======== Supplied information
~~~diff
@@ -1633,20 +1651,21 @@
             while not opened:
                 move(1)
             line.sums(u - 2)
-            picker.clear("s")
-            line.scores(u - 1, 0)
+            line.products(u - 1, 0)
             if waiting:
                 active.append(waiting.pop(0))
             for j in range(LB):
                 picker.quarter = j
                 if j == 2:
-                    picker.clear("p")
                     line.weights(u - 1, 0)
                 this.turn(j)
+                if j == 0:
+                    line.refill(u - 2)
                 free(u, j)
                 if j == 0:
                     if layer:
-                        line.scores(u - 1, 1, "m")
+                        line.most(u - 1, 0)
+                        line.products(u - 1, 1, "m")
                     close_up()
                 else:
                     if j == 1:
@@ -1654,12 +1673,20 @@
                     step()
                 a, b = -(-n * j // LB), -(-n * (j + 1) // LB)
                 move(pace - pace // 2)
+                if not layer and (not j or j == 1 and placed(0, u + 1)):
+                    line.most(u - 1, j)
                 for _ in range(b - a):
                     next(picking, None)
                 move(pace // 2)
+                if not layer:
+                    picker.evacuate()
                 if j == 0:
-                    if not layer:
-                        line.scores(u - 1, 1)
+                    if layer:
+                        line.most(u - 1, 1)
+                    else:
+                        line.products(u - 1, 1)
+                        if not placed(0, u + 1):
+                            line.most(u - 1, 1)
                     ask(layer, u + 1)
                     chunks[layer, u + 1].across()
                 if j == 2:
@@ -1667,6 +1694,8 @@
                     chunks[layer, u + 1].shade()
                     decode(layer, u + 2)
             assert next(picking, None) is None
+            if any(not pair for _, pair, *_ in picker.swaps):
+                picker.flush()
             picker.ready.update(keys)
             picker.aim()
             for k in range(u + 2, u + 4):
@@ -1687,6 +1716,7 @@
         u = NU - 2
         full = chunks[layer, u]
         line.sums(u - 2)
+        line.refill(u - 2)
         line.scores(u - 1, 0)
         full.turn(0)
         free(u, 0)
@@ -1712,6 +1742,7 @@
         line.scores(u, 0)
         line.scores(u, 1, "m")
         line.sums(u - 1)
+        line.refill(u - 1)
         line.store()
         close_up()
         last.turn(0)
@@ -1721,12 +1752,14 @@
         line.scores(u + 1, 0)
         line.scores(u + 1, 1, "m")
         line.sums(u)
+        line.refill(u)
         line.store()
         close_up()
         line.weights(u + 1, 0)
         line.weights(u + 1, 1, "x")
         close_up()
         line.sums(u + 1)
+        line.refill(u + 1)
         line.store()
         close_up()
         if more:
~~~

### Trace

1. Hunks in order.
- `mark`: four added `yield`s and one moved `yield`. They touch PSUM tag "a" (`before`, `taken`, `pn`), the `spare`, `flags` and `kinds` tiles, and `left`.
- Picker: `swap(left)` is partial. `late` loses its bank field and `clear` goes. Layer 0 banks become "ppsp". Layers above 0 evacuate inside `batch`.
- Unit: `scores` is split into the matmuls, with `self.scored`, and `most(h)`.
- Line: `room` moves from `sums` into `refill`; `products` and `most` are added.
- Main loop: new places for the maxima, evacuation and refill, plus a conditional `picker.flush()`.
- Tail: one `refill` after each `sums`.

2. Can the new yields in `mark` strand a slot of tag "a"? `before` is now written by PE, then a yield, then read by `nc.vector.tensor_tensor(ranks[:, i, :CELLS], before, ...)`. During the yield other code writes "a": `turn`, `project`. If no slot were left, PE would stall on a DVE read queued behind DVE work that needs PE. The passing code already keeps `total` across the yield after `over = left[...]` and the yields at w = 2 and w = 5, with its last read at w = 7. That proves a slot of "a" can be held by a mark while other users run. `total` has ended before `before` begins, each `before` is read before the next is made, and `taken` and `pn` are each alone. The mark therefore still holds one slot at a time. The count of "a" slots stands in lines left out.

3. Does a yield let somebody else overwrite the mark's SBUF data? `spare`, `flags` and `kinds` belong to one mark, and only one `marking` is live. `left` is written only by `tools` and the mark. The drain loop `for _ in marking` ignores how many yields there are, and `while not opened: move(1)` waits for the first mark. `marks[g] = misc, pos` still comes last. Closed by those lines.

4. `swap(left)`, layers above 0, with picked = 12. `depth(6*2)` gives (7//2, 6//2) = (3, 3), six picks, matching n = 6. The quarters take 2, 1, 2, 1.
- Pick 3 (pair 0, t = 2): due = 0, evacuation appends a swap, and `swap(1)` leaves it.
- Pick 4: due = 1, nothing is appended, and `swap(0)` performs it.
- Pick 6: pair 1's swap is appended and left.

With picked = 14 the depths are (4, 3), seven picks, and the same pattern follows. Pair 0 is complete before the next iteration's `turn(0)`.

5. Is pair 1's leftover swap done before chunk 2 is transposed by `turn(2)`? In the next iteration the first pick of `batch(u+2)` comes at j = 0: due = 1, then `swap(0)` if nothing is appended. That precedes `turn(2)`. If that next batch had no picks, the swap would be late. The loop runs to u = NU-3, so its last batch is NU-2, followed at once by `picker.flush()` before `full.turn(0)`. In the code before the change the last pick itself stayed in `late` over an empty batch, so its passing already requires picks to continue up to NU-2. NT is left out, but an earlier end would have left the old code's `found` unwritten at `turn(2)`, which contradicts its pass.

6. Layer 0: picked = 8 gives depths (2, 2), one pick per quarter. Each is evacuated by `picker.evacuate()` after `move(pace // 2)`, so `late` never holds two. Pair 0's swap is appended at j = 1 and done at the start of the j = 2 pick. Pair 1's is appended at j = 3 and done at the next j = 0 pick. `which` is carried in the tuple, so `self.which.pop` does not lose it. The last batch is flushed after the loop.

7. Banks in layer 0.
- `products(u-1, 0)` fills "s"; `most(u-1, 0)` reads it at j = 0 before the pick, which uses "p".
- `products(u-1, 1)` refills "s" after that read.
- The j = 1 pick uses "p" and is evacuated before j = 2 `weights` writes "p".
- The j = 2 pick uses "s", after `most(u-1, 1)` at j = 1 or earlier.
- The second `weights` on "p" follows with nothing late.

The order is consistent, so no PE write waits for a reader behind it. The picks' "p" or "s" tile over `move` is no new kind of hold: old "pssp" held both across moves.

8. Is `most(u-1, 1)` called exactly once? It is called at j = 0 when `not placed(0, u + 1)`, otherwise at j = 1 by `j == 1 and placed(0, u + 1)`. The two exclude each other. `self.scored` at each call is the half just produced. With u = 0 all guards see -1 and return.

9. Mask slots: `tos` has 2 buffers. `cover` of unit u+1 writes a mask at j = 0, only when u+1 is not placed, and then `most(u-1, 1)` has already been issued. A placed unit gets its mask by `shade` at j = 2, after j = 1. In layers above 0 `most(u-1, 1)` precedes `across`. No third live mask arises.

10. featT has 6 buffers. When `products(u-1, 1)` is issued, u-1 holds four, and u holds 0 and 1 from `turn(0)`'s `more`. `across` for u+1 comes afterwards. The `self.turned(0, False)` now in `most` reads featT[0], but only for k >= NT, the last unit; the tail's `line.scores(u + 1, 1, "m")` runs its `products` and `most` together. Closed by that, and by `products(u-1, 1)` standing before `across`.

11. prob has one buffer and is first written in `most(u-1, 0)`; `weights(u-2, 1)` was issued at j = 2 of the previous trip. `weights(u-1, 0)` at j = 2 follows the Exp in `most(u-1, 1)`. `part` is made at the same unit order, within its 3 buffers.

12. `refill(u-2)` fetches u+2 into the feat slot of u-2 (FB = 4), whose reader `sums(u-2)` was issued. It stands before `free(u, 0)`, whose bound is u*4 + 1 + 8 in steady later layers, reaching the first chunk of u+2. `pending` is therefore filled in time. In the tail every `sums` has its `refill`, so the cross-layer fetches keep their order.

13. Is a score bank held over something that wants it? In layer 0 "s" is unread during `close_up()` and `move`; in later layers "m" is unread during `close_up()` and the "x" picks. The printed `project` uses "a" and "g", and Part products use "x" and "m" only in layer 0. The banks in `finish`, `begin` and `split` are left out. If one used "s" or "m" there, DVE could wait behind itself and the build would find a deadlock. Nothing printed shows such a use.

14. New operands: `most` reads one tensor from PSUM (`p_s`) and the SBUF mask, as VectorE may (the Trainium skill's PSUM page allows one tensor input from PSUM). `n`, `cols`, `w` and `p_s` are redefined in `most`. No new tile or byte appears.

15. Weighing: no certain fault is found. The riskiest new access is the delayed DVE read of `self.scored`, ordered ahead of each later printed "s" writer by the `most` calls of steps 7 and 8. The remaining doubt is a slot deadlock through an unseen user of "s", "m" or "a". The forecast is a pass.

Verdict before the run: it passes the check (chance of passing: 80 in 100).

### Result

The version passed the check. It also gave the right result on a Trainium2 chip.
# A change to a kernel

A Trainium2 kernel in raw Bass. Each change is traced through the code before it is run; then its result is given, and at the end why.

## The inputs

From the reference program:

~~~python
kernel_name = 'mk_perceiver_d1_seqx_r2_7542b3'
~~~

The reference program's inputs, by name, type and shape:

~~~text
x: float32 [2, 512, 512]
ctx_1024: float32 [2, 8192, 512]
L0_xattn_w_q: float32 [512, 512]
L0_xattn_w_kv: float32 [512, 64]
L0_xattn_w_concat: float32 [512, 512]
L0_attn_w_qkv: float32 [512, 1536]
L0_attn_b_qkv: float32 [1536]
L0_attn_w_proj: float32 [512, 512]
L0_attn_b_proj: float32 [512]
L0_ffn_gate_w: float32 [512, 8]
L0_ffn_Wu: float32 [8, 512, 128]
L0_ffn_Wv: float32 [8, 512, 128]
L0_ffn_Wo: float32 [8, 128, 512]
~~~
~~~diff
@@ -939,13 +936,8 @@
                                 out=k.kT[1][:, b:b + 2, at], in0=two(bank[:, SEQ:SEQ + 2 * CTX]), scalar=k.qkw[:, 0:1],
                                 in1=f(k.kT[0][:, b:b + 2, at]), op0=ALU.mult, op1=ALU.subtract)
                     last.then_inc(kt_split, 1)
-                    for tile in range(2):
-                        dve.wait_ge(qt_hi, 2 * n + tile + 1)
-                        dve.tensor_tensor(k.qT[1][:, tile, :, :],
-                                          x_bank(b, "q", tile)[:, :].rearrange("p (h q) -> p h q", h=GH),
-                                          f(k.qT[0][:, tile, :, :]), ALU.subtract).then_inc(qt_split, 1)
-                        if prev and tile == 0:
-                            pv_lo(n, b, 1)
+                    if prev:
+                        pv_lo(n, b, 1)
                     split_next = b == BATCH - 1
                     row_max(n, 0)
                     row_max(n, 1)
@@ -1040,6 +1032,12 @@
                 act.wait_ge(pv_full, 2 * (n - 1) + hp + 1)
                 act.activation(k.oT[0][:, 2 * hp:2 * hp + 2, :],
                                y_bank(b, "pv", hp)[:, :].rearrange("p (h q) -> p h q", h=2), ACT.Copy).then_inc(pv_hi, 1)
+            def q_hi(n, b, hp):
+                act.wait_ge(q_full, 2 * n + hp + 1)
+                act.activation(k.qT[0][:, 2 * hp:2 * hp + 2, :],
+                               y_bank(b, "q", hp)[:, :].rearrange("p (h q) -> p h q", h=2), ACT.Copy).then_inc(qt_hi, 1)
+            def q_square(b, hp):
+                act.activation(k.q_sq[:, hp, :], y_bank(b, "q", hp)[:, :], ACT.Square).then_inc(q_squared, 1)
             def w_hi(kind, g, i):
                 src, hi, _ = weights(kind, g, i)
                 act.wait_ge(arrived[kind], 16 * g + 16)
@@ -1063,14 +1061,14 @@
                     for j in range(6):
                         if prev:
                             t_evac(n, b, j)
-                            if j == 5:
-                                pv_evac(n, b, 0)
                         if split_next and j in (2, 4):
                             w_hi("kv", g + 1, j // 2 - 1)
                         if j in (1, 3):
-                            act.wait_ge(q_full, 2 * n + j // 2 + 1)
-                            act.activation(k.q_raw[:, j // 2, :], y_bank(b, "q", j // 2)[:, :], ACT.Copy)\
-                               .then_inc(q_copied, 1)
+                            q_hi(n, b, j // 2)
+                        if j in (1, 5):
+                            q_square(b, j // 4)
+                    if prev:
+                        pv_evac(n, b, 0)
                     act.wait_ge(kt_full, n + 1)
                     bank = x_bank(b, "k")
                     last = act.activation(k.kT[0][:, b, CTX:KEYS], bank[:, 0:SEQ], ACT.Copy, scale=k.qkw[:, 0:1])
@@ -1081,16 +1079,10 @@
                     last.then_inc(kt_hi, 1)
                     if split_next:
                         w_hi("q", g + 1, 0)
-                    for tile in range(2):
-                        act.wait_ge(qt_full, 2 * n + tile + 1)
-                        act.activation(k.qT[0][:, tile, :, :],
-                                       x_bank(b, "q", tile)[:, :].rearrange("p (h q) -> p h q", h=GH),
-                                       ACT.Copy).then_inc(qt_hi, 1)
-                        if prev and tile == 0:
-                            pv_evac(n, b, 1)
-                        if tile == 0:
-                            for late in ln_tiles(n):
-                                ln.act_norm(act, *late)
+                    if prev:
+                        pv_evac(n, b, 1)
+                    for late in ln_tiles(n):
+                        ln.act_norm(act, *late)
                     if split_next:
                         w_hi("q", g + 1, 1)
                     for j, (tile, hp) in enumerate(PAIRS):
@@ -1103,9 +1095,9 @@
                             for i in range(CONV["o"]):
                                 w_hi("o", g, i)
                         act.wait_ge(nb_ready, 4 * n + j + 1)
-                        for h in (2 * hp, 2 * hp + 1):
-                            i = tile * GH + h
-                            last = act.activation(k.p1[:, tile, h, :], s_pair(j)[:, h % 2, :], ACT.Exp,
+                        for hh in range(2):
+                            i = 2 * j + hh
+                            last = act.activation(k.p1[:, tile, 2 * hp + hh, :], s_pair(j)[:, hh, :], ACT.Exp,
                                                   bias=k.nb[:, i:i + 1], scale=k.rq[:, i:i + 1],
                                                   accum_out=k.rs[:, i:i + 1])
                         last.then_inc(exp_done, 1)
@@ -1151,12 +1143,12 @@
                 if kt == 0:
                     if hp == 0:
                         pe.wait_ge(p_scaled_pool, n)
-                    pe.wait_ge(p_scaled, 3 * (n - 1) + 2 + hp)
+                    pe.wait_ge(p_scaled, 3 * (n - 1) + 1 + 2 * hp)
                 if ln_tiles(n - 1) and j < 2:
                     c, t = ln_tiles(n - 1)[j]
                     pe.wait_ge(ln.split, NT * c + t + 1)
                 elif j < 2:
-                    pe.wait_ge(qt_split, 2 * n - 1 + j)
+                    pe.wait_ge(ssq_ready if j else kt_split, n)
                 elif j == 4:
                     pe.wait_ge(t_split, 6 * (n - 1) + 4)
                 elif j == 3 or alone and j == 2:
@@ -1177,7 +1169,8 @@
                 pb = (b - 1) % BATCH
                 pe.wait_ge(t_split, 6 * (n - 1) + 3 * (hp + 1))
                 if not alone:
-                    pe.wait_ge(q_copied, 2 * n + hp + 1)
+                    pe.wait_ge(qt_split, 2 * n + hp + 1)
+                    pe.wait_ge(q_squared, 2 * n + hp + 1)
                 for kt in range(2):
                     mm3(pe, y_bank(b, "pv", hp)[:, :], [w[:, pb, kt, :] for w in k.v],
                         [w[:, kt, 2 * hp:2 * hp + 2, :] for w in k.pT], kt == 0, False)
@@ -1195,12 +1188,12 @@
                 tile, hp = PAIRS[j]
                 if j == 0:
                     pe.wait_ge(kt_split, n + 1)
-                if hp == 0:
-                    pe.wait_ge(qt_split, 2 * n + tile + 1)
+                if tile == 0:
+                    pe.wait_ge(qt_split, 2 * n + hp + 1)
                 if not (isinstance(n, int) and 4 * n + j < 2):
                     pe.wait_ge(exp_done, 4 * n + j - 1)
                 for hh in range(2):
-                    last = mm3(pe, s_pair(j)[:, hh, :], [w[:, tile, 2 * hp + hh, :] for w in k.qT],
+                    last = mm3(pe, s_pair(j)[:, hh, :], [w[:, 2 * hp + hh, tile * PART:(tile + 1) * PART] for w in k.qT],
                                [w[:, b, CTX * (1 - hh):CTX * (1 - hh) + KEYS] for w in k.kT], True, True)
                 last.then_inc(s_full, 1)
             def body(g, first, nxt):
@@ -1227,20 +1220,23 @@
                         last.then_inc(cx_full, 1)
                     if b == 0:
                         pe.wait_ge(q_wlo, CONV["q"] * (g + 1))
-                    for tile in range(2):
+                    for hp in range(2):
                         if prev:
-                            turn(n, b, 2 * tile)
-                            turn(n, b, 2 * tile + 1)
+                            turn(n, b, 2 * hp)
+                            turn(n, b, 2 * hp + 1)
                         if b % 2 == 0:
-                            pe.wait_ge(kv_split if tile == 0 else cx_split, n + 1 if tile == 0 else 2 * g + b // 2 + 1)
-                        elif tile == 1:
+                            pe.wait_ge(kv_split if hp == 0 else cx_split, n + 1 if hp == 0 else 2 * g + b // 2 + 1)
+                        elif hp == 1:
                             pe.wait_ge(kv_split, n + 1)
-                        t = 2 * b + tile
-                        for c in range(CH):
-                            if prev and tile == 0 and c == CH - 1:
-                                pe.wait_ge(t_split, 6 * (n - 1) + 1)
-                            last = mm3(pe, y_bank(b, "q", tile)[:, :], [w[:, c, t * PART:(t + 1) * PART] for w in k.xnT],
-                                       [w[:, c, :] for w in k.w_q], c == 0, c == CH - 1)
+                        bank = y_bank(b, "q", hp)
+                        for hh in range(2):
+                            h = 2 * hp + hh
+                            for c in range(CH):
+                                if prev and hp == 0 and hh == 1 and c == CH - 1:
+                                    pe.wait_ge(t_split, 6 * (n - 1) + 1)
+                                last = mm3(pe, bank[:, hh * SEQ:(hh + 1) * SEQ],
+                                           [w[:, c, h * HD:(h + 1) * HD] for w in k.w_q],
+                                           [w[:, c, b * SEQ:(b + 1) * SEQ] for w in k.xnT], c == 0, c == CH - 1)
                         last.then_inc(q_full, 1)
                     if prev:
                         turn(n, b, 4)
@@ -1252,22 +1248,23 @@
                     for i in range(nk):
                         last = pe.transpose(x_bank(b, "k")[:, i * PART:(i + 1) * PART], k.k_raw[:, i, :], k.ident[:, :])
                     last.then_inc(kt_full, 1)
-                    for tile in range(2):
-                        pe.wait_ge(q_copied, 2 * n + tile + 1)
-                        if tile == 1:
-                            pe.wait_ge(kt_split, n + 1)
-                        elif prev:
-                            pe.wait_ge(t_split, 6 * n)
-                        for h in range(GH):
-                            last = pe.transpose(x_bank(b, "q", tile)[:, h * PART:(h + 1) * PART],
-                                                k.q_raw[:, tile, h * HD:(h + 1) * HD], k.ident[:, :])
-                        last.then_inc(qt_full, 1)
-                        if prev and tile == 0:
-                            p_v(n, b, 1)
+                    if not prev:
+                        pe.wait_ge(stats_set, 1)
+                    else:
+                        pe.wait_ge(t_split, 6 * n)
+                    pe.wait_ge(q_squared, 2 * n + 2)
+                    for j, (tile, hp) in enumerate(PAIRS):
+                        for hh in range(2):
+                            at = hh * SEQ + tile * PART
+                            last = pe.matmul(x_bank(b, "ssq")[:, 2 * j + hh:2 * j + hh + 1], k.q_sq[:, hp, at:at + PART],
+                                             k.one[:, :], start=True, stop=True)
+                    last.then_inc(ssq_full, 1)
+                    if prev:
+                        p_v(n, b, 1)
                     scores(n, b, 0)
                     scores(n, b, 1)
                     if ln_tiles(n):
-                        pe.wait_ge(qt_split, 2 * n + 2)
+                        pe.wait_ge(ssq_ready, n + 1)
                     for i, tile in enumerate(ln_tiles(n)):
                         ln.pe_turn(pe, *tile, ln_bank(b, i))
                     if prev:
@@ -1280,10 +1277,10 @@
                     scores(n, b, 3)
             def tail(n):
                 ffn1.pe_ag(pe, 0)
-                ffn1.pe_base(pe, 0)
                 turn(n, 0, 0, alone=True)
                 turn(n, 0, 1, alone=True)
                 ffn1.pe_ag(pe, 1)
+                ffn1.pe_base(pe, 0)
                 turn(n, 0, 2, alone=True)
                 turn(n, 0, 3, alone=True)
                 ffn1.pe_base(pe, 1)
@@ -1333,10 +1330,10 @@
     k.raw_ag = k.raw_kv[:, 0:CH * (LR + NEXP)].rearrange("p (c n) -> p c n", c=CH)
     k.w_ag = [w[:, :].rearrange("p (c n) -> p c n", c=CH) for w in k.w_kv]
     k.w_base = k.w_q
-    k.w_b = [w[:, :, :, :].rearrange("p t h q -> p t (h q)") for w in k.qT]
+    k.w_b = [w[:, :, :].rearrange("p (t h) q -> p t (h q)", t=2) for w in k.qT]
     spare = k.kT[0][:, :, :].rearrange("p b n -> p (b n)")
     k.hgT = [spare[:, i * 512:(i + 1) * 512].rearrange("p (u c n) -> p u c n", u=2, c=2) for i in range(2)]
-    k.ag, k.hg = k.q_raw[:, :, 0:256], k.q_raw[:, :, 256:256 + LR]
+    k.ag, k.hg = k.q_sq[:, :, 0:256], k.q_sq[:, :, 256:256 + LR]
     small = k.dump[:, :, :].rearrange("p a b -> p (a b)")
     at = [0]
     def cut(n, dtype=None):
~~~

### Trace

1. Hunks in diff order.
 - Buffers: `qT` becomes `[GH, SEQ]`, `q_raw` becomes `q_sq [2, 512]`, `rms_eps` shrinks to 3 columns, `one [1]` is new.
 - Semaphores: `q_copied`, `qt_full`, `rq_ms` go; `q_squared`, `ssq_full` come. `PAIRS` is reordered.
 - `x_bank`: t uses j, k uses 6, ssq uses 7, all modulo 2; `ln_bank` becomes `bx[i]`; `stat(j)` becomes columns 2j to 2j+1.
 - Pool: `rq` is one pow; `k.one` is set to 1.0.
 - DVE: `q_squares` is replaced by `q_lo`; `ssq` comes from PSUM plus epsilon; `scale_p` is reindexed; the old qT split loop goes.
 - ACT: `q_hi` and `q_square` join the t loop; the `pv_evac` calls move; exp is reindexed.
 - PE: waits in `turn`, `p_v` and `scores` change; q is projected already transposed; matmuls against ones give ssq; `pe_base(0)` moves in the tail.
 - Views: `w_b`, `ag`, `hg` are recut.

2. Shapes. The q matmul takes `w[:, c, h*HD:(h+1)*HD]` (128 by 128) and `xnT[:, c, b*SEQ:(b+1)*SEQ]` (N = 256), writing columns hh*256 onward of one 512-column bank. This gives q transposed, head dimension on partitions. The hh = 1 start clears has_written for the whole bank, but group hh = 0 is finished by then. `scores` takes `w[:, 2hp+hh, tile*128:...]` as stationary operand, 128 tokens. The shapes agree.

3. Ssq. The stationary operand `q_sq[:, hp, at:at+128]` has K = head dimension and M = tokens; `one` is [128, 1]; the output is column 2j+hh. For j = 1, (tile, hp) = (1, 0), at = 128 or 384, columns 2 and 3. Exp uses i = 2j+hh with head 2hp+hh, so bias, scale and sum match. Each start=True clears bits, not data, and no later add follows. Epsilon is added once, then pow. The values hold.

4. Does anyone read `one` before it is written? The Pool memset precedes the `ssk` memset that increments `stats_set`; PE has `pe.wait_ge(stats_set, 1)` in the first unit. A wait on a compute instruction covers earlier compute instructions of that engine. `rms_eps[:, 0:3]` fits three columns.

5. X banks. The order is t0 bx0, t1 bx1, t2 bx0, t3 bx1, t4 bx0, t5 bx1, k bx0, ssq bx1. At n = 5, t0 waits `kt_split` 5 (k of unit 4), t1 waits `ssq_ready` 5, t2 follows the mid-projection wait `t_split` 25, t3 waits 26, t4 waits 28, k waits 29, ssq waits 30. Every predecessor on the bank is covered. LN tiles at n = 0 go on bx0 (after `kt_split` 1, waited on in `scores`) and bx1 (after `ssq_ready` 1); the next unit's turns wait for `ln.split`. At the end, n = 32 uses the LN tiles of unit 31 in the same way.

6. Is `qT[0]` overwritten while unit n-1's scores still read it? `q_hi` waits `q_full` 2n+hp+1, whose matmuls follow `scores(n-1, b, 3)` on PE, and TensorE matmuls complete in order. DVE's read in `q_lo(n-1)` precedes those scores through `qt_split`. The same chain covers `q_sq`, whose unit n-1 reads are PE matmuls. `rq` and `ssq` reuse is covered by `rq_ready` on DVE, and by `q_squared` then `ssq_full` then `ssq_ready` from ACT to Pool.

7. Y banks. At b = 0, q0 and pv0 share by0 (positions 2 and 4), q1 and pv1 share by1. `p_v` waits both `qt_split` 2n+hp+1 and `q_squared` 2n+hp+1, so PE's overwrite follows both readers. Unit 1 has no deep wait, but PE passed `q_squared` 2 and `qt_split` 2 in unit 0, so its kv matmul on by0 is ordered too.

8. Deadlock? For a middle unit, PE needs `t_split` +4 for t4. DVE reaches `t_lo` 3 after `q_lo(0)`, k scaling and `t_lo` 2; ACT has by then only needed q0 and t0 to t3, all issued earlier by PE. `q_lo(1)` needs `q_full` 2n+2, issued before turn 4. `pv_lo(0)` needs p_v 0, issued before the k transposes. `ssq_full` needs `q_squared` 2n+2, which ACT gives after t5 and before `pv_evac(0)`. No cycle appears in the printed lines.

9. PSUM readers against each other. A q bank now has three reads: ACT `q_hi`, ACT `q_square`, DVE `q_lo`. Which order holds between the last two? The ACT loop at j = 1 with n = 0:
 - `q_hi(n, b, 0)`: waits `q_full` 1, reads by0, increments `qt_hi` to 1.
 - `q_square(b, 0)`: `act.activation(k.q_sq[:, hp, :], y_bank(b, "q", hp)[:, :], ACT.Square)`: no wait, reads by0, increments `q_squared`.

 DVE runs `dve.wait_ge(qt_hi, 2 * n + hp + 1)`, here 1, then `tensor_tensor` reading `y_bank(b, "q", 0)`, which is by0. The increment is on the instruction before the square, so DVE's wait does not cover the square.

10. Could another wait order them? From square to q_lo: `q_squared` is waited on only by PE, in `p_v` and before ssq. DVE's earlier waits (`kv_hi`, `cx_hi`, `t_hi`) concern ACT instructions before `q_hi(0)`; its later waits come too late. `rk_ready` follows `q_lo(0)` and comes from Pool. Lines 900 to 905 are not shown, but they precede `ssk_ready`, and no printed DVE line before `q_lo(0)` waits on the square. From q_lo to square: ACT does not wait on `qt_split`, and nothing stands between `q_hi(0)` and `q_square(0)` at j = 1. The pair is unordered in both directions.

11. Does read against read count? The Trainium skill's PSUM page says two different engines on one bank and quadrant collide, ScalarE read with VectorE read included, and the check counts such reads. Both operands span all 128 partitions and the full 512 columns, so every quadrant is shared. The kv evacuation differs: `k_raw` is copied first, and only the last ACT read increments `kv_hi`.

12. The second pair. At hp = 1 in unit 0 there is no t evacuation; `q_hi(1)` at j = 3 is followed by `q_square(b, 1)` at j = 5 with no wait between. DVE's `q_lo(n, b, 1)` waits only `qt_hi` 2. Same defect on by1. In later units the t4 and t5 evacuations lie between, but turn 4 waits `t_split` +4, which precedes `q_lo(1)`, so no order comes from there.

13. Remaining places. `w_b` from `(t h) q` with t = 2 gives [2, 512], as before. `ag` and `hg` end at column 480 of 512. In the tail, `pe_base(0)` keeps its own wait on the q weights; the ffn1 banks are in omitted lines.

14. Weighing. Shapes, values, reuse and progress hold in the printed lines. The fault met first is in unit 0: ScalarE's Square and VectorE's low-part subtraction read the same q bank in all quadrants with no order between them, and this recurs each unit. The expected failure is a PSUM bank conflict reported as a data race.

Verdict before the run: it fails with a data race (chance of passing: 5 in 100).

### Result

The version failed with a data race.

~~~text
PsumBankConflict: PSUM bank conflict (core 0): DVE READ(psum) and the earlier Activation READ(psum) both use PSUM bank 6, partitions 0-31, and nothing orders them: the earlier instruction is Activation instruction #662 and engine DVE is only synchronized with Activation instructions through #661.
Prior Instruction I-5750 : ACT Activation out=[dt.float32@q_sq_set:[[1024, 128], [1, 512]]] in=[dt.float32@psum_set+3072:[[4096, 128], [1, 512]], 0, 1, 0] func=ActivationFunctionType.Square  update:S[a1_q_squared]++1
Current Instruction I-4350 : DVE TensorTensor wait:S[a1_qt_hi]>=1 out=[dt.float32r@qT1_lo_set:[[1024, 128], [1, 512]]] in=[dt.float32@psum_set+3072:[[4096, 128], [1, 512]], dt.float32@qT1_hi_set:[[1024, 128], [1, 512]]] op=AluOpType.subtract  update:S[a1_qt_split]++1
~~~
================
▶ _Exercise instructions_
Restate word for word only the lines above from the line containing "9. PSUM readers" to the line containing "cover the square.", both of them included.

▶ _Response for this exercise_
9. PSUM readers against each other. A q bank now has three reads: ACT `q_hi`, ACT `q_square`, DVE `q_lo`. Which order holds between the last two? The ACT loop at j = 1 with n = 0:
 - `q_hi(n, b, 0)`: waits `q_full` 1, reads by0, increments `qt_hi` to 1.
 - `q_square(b, 0)`: `act.activation(k.q_sq[:, hp, :], y_bank(b, "q", hp)[:, :], ACT.Square)`: no wait, reads by0, increments `q_squared`.

 DVE runs `dve.wait_ge(qt_hi, 2 * n + hp + 1)`, here 1, then `tensor_tensor` reading `y_bank(b, "q", 0)`, which is by0. The increment is on the instruction before the square, so DVE's wait does not cover the square.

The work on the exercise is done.